I replaced the nouveau blacklist lines in the grub cmdline with nvidia to temporarily switch drivers. I tested it first on 5.18.10 (works as expected), then 5.18.11 (boots without error!). Then I booted 5.18.11 with nvidia like normal and…it boots fine? The “C” in NVIDIA is for “consistency”, I guess. :upside_down_face:

If it sticks, I guess I’ll mark your post as the solution! Maybe the crash isn’t as reproducible as it seemed at first.

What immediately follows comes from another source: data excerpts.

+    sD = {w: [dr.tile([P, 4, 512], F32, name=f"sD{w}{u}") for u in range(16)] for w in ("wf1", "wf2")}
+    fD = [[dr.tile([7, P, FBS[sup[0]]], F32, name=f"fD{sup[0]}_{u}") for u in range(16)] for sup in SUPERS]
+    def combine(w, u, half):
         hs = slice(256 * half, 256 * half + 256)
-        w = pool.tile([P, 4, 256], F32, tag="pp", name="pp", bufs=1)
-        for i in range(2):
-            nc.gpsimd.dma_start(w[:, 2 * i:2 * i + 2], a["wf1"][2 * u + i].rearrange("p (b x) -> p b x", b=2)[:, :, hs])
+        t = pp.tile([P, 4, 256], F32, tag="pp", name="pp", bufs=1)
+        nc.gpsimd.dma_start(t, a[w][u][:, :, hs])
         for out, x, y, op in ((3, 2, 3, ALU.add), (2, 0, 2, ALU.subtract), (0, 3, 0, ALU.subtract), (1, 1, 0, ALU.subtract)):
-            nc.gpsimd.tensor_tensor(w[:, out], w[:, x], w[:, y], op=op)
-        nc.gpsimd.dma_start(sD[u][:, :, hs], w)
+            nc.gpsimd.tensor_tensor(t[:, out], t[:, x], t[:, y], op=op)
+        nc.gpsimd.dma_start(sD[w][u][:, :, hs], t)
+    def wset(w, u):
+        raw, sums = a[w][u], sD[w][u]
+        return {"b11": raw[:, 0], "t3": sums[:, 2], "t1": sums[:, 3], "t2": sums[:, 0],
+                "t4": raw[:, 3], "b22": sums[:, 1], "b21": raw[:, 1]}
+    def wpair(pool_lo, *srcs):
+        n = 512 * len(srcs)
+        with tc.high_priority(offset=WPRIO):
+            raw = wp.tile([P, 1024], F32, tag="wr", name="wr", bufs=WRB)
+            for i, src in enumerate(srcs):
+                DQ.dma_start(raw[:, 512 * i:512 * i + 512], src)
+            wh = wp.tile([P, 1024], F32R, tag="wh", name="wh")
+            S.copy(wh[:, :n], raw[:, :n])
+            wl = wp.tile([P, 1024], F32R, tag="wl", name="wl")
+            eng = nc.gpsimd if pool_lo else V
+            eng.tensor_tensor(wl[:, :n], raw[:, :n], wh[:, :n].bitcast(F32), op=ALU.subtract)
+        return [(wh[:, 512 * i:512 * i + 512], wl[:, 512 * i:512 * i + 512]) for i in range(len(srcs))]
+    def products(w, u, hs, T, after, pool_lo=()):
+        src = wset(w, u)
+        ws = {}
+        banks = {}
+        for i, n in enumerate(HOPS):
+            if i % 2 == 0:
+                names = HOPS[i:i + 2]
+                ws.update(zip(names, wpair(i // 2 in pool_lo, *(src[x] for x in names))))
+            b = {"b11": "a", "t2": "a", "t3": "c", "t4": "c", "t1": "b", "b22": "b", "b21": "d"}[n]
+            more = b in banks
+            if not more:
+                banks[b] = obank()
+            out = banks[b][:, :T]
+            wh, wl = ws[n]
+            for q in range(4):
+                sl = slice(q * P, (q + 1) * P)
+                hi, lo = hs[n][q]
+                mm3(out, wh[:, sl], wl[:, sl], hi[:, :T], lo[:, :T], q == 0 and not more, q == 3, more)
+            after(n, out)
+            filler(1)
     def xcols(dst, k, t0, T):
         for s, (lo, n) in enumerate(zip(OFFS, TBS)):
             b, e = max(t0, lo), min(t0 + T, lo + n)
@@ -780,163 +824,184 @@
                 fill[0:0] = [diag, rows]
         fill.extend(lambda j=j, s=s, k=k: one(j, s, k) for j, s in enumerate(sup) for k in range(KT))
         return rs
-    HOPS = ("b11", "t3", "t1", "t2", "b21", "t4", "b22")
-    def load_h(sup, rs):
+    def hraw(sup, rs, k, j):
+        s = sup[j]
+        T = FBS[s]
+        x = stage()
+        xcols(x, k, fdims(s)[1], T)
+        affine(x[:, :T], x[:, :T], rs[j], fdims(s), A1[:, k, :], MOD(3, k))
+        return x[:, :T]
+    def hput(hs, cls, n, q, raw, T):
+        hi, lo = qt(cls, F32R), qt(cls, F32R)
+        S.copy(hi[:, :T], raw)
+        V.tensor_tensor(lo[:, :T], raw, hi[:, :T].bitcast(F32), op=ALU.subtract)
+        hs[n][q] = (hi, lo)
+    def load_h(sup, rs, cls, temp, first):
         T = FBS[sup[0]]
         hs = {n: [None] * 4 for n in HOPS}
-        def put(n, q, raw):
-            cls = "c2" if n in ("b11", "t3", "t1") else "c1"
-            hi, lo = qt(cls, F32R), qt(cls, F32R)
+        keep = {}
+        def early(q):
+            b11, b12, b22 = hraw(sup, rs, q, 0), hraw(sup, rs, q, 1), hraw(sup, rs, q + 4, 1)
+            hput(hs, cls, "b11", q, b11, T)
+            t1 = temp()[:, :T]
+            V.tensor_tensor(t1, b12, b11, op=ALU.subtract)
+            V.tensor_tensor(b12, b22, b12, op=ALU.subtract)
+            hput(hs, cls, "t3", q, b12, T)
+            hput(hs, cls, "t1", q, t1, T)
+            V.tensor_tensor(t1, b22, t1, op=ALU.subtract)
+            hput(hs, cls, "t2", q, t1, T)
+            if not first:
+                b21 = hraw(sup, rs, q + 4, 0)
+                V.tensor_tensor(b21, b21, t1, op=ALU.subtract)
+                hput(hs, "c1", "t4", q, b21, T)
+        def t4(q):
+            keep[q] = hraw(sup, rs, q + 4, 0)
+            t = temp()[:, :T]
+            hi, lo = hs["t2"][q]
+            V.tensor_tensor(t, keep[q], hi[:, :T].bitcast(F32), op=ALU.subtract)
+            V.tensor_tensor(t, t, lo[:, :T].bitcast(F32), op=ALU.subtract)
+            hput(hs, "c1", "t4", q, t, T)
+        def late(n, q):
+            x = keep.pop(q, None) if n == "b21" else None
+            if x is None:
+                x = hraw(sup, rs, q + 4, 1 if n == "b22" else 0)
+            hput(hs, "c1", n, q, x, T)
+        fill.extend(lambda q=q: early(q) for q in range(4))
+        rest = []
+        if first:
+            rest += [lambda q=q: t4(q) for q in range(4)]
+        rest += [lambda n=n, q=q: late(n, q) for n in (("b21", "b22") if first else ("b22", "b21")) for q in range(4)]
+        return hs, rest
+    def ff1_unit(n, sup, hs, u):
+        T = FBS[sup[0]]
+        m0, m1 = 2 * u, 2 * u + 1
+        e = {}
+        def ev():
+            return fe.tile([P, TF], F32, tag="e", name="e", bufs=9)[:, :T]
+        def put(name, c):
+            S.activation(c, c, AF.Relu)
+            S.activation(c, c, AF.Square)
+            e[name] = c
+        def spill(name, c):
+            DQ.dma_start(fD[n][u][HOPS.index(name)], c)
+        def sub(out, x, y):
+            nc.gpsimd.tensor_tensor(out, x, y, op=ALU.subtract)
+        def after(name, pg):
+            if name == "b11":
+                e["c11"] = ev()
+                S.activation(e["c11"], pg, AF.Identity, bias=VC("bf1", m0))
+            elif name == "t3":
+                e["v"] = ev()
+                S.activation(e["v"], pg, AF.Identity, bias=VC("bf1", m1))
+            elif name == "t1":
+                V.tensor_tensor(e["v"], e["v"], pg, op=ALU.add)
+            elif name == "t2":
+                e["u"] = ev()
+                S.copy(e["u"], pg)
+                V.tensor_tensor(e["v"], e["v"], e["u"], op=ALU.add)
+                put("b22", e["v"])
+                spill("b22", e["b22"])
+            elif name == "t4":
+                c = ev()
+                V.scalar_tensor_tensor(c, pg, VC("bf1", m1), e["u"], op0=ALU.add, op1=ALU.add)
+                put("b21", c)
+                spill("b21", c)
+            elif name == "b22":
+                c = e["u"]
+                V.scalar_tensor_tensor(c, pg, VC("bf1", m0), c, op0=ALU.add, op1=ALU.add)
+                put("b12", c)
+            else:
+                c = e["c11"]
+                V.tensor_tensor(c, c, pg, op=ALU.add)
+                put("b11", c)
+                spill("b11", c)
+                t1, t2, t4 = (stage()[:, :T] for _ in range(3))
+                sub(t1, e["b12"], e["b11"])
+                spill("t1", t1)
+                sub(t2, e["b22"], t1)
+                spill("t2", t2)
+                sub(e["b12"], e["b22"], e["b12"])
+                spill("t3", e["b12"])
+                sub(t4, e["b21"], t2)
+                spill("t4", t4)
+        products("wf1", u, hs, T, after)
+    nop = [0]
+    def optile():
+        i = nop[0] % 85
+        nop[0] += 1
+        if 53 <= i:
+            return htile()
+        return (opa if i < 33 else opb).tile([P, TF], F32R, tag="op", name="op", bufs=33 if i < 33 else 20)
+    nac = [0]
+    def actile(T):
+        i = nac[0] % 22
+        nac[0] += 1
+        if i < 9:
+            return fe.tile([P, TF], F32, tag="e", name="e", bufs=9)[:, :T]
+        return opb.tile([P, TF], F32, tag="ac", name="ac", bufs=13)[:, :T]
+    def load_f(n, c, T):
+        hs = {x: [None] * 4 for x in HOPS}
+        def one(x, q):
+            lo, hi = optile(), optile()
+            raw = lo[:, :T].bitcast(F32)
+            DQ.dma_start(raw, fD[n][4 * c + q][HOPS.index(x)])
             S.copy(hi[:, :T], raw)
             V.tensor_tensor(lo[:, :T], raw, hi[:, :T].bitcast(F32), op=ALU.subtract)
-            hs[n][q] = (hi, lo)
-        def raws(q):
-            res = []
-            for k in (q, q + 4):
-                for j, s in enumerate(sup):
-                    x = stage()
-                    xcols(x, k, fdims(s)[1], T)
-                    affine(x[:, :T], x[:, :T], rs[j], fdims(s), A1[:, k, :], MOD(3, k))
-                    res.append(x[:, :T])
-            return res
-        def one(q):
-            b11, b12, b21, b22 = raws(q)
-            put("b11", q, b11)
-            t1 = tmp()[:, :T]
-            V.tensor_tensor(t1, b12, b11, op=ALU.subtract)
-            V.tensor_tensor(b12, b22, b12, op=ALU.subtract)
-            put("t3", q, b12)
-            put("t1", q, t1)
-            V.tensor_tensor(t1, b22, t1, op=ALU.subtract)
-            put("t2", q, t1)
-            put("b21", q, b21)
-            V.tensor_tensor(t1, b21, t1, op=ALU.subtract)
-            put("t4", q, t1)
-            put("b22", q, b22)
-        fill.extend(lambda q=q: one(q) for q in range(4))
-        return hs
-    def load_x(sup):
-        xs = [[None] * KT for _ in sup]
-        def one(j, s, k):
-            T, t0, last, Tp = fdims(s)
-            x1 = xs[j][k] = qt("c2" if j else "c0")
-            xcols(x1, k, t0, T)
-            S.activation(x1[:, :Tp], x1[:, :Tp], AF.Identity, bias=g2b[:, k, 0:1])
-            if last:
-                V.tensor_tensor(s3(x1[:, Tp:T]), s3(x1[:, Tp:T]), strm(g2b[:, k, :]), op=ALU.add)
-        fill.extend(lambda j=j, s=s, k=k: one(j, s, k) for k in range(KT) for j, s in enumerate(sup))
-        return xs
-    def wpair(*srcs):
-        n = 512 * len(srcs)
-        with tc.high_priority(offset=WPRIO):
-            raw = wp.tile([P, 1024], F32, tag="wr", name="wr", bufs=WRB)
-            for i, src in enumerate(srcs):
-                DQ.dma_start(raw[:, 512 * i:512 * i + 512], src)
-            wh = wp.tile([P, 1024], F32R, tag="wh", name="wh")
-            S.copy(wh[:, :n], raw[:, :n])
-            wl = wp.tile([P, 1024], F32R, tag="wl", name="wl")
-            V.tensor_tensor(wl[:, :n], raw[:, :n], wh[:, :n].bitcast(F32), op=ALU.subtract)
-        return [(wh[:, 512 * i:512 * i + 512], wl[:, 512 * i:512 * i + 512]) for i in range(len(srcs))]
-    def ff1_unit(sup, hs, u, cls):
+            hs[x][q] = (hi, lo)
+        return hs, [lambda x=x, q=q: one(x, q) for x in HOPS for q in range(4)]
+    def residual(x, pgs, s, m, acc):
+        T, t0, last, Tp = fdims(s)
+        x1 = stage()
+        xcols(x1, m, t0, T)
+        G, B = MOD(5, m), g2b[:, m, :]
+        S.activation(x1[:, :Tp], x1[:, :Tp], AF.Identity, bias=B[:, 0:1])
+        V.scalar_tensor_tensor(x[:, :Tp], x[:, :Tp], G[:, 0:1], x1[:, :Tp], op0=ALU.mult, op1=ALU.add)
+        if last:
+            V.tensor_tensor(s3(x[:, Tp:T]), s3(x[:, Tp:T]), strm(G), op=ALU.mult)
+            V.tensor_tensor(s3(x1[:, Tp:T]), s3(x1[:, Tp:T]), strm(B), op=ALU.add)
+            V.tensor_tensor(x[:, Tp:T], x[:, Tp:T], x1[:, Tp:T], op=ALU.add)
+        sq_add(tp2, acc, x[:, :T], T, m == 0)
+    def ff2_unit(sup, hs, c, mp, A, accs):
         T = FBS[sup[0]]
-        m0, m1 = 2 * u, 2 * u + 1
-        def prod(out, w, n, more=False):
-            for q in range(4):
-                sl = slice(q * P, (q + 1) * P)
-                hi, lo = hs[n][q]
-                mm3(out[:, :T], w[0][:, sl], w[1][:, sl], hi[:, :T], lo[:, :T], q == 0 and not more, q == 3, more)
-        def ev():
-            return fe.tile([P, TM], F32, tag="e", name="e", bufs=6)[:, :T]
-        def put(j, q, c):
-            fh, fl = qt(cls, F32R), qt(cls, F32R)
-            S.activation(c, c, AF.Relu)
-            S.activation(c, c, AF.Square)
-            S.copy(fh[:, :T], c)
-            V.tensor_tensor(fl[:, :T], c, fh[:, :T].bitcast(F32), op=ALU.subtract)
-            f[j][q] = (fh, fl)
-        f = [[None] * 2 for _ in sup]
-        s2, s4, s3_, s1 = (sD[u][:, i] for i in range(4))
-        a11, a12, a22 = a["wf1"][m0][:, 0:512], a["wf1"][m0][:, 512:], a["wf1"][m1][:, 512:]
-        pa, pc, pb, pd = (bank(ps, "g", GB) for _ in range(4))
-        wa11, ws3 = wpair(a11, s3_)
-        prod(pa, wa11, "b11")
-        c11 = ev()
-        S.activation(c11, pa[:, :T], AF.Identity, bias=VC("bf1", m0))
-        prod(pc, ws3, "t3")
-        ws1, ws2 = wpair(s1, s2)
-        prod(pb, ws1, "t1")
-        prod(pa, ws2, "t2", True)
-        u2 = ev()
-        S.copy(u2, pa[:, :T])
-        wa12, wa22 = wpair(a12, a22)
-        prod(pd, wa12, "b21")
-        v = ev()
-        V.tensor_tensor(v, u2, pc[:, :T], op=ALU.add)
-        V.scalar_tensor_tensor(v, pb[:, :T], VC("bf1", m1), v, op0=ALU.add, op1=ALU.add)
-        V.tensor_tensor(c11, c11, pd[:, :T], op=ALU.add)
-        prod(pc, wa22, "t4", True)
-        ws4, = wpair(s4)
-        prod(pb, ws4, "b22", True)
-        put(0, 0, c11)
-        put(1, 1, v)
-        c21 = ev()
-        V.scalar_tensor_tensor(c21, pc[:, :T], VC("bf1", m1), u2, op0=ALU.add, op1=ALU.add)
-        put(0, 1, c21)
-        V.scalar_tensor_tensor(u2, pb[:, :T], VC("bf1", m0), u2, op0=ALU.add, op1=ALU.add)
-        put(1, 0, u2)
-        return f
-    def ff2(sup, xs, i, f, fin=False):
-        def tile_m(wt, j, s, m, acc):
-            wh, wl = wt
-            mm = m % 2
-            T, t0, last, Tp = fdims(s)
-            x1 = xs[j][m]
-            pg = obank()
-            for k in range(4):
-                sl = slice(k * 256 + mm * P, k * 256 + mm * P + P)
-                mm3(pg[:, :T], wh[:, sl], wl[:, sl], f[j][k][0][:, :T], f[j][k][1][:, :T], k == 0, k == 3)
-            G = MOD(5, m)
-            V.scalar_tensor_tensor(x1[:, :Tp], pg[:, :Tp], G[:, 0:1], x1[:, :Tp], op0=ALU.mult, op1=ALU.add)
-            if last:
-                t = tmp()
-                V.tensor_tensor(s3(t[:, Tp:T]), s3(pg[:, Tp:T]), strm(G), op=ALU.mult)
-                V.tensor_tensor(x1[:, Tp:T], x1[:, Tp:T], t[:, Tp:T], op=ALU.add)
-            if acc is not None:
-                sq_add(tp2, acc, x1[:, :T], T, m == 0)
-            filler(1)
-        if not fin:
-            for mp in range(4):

I’m still curious if anyone knows a straightforward way to blacklist one version of the kernel without upsetting akmods and friends. Might come in useful down the line, once in a while.

1 Like

The actual necessary procedure is

  1. Uninstall kernel5.18.11 with --noautoremove
  2. Reboot
  3. Install akmod-nvidia (and nothing else) It will pull in akmods and all the other packages needed to build the drivers, including kernel-devel-matched.
    I noted that you have the below which may be part of your problem. The one from the @@commandline is built by the akmod-nvidia package to match your installed kernel and the other is downloaded from the repo. They may conflict.
 kmod-nvidia                             x86_64     3:515.57-1.fc36         @rpmfusion-nonfree-nvidia-driver       0  
 kmod-nvidia-5.18.11-200.fc36.x86_64     x86_64     3:515.57-1.fc36         @@commandline                         29 M
  1. reboot.

BTW, you probably do not need any of the kernel-debug* packages, so unless you are doing something that is directly related to kernel development where debugging is necessary you could remove all those for all the installed kernels.